Really tough this week. Mum is crying an awful lot. All required needs are met and due to communication I cant fathom anything else. Have been in and out of the bedroom all evening.....ignoring in some cases and feel so guilty but I dont know what else to do. Most nights Mum sleeps from bedtime til morn. I have a pager buzzer which comes to bed with me. This week is the only time it's been used. I've been loving caring then harsh and tough. Nothing works. I know Mum would not do this to me. Helpless xx
Helpless...: Really tough this week. Mum is... - PSP Association
Helpless...
Hi Eurolynch;
If I recall, your mum has CBD. Many cbd patients have an "emotional lability" component to the disease that isn't so much a part of PSP. She may not be able to control the tears, or even know that she's crying or why she's crying!
If she is having difficulty with communication too, it might be frustration or depression. Is she taking an anti -depressant?
It's very painful to not know just what is going on, isn't it?
Hugs for strength ❤️
Anne G.
Anne, That was VERY helpful to me. Soon after Jeff had his PEG installed, back at home. His caretaker told me that Jeff had been crying most of the night. When Carlos (the caretaker) asked Jeff why the tears. Jeff replied that his PEG/stomach was hurting him.
Jeff had not complained to me. I asked Jeff if he had been crying over the pain of his PEG. He replied YES. I have always wondered if it was the PEG or coming to grips with the terminal illness of PSP. UCLA had said it was too soon to give a definitive Dx but thought it was either MSA or PSP. His Kaiser Neuro later gave PSP, showing me the DAT scan.
With so much overlapping of the brain diseases I now wonder if it was an emotional component,not the PEG or mortality. Water under the bridge, and I guess I need to accept Jeff's answer. Your response gave me food for thought.
I'm glad my son is not here suffering, but I MISS HIM.
Love, M LosAngeles, CA, USA
Feel for you, we are going through the same, with my mum in law. The worst thing is not being able to communicate I hate this F..... illness it’s so cruel
I went back and read a post that says your mum is immobile and incoherent. I’m wondering if she’s aware of what’s happening to her and she’s frightened. Is she able to answer yes or no, or give a thumbs up or down? Could it be lack of stimulation? Maybe she’s bored or just sad. Who isn’t with this awful disease? I hope tomorrow is better for the both of you. Difficult times 💐
Xoxo from I SewBears
My Dear late Wife suffered PSP and cried almost not stop. Dr was baffled. She was baffled. She could not give a reason. Gradually faded towards the end but still had the occasional spell. Very frustrating but lots of patience required. PSP sucks. Sending prayers and gentle hugs to you and your Mum. 🙏🙏🙏
I can’t tell you how much I appreciate you putting this out there!!!! I cried for an hour this morning on the way to work as Mum was distressed before I left and has been for the last few days. I was worried she was deeply unhappy. The carer who was also with me couldn’t figure it out and I just kept thinking she hates me because I’m not good enough to manage caring for her. I felt so terribly low but the posts here have reminded me that this condition is simply horrible and I just need to stay strong and keep trying xxx
Today was all ok until 5 mins before bed. I totally get how you feel not good enough. Mum and I have been super close my whole life. Now I wish she could comprehend how much I love her. She can still cuddle me and that's a blessing. I ask her to remember I'm her baby and her best arm pats me. Life is life. PMA to all xx
It sounds to me you are doing all you can. Chris got very emotional and cried. With him it was usually being overcome be his feelings for others.

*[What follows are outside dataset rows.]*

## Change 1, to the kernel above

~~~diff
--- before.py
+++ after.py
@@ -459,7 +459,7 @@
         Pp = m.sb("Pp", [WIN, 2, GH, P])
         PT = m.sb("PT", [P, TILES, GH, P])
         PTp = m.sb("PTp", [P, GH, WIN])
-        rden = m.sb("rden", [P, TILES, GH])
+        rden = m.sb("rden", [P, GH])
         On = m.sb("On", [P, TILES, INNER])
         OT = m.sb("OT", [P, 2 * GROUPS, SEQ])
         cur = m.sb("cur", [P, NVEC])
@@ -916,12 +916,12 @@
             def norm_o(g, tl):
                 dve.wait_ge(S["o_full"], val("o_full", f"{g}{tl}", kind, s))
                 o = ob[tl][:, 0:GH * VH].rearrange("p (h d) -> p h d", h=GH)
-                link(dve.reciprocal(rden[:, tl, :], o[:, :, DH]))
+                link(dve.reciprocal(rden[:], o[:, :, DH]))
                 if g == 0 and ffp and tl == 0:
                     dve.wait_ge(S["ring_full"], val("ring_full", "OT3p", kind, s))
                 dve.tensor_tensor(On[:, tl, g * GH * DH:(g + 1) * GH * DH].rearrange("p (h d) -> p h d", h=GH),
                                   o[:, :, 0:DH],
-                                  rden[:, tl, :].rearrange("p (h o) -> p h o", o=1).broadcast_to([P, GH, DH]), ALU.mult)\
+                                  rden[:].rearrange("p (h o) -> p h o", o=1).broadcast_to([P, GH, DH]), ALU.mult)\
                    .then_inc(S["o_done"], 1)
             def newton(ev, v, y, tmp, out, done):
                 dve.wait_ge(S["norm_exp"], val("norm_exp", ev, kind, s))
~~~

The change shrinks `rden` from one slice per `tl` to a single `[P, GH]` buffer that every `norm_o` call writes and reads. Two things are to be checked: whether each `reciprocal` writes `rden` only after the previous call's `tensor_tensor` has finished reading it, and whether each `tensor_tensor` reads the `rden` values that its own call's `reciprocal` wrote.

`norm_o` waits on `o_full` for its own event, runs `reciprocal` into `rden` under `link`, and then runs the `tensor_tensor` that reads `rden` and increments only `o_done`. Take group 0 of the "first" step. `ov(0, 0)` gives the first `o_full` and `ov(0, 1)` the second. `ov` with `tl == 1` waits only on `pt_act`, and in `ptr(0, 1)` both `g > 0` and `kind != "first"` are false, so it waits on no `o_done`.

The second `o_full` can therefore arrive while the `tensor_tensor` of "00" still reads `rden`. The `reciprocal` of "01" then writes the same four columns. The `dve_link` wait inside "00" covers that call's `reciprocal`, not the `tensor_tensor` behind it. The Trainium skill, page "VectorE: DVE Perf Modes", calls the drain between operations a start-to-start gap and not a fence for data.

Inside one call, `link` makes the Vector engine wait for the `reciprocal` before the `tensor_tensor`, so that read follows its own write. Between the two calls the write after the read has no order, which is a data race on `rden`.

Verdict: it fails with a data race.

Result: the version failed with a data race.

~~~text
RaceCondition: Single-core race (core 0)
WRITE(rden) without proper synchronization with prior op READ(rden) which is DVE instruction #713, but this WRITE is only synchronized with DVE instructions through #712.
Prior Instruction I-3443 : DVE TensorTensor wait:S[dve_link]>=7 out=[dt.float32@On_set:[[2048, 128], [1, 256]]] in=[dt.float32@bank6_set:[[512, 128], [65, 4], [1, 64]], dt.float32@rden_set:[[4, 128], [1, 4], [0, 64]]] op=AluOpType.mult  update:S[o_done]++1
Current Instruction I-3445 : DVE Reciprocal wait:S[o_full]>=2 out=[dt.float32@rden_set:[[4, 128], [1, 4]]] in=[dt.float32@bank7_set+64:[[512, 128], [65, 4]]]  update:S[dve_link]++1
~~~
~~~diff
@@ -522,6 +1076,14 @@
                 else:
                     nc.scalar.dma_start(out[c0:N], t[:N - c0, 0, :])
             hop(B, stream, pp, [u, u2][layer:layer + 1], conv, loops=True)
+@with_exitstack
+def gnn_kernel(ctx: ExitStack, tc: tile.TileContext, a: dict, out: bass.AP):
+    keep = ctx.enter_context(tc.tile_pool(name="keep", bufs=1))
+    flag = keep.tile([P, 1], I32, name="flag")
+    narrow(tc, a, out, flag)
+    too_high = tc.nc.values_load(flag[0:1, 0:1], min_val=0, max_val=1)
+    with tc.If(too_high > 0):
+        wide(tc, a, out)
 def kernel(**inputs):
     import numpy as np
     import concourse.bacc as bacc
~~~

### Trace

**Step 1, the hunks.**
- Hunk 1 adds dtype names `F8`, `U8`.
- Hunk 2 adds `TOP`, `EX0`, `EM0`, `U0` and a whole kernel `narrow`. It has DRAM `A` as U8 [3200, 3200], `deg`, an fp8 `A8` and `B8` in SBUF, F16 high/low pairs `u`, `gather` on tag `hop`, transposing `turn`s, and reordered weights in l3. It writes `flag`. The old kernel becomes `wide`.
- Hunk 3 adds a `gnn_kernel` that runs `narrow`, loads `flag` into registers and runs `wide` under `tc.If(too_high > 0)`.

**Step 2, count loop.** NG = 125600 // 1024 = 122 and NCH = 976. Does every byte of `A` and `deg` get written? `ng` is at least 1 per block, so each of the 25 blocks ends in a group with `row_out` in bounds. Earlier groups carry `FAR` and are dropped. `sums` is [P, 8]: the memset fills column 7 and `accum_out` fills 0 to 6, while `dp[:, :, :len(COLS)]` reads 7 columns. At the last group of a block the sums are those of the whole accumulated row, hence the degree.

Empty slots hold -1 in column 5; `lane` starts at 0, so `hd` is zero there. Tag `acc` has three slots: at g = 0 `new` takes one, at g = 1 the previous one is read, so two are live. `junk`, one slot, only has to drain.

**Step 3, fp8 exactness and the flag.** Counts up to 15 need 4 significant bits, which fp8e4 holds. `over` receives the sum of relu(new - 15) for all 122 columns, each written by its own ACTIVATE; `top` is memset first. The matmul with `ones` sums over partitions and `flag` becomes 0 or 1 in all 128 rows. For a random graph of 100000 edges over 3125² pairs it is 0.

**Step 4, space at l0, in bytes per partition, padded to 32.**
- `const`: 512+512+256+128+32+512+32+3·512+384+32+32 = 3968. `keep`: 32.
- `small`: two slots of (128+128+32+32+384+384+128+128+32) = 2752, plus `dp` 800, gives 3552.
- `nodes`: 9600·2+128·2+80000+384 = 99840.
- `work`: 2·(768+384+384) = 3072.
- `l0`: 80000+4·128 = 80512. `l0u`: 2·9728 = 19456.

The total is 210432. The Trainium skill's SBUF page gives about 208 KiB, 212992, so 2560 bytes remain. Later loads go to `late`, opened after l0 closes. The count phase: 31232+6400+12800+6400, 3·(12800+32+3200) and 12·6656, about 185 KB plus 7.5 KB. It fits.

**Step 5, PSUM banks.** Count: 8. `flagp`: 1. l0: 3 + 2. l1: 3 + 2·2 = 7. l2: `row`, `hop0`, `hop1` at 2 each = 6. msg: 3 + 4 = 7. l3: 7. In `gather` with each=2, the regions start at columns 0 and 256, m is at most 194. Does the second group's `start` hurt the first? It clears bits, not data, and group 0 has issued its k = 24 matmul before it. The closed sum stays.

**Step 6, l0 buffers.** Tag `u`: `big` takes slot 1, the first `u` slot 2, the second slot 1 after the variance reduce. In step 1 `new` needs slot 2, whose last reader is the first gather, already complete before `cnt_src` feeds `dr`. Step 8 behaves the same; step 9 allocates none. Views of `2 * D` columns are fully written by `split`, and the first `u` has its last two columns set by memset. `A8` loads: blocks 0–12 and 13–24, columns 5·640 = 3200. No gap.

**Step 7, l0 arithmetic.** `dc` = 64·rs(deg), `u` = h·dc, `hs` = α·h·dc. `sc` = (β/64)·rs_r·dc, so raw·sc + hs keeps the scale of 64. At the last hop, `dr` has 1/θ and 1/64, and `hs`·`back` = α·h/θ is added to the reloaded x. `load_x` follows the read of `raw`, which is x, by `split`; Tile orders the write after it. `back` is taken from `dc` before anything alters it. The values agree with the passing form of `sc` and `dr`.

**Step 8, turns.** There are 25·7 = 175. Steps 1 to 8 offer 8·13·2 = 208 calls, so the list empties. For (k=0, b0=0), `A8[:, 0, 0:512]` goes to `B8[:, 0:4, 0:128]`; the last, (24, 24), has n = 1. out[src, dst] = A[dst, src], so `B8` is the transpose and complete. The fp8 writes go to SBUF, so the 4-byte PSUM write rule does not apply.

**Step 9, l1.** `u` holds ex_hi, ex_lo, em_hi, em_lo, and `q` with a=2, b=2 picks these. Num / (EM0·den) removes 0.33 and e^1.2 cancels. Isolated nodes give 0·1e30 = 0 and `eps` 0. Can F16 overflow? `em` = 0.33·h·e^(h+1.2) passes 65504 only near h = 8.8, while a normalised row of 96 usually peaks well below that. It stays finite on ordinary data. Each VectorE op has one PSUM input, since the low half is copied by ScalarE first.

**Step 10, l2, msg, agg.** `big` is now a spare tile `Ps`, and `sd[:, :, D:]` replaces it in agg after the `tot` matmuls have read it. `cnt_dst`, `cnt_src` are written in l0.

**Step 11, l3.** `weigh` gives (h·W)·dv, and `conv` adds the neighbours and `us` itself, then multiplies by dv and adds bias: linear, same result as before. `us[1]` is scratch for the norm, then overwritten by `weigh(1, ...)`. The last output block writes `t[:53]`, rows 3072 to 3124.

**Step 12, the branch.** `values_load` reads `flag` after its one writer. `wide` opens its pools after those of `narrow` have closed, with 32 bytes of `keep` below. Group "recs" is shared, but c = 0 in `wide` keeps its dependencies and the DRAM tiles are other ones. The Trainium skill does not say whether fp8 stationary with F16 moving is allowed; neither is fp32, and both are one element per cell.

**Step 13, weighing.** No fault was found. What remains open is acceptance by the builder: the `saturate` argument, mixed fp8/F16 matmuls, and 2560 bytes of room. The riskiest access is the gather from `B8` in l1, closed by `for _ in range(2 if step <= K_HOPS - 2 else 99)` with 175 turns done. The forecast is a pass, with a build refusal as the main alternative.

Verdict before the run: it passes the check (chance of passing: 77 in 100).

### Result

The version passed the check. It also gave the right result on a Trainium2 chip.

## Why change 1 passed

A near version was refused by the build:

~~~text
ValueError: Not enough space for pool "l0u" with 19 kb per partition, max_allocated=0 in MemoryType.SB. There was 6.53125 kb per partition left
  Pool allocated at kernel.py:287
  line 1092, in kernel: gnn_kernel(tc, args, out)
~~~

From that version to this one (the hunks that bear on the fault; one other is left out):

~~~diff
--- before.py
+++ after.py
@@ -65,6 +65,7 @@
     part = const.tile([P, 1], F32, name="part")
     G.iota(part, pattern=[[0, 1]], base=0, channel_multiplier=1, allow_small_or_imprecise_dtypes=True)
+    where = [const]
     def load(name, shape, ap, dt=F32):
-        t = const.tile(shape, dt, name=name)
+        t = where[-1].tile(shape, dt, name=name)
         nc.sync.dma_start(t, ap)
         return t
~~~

I believe emotional incontinence is a symptom.
Like other symptoms it will pass. Try not to take things personally. Except the good ones !
Love Jean xx
When your Mum cries are there tears? Only when Mum's been crying of late (reasons known and not always PSP) she says there are no tears anymore. Just wondering if that's a PSP symptom.
Hope you're able to fathom out why soon. It's awful wanting to help but not knowing how to.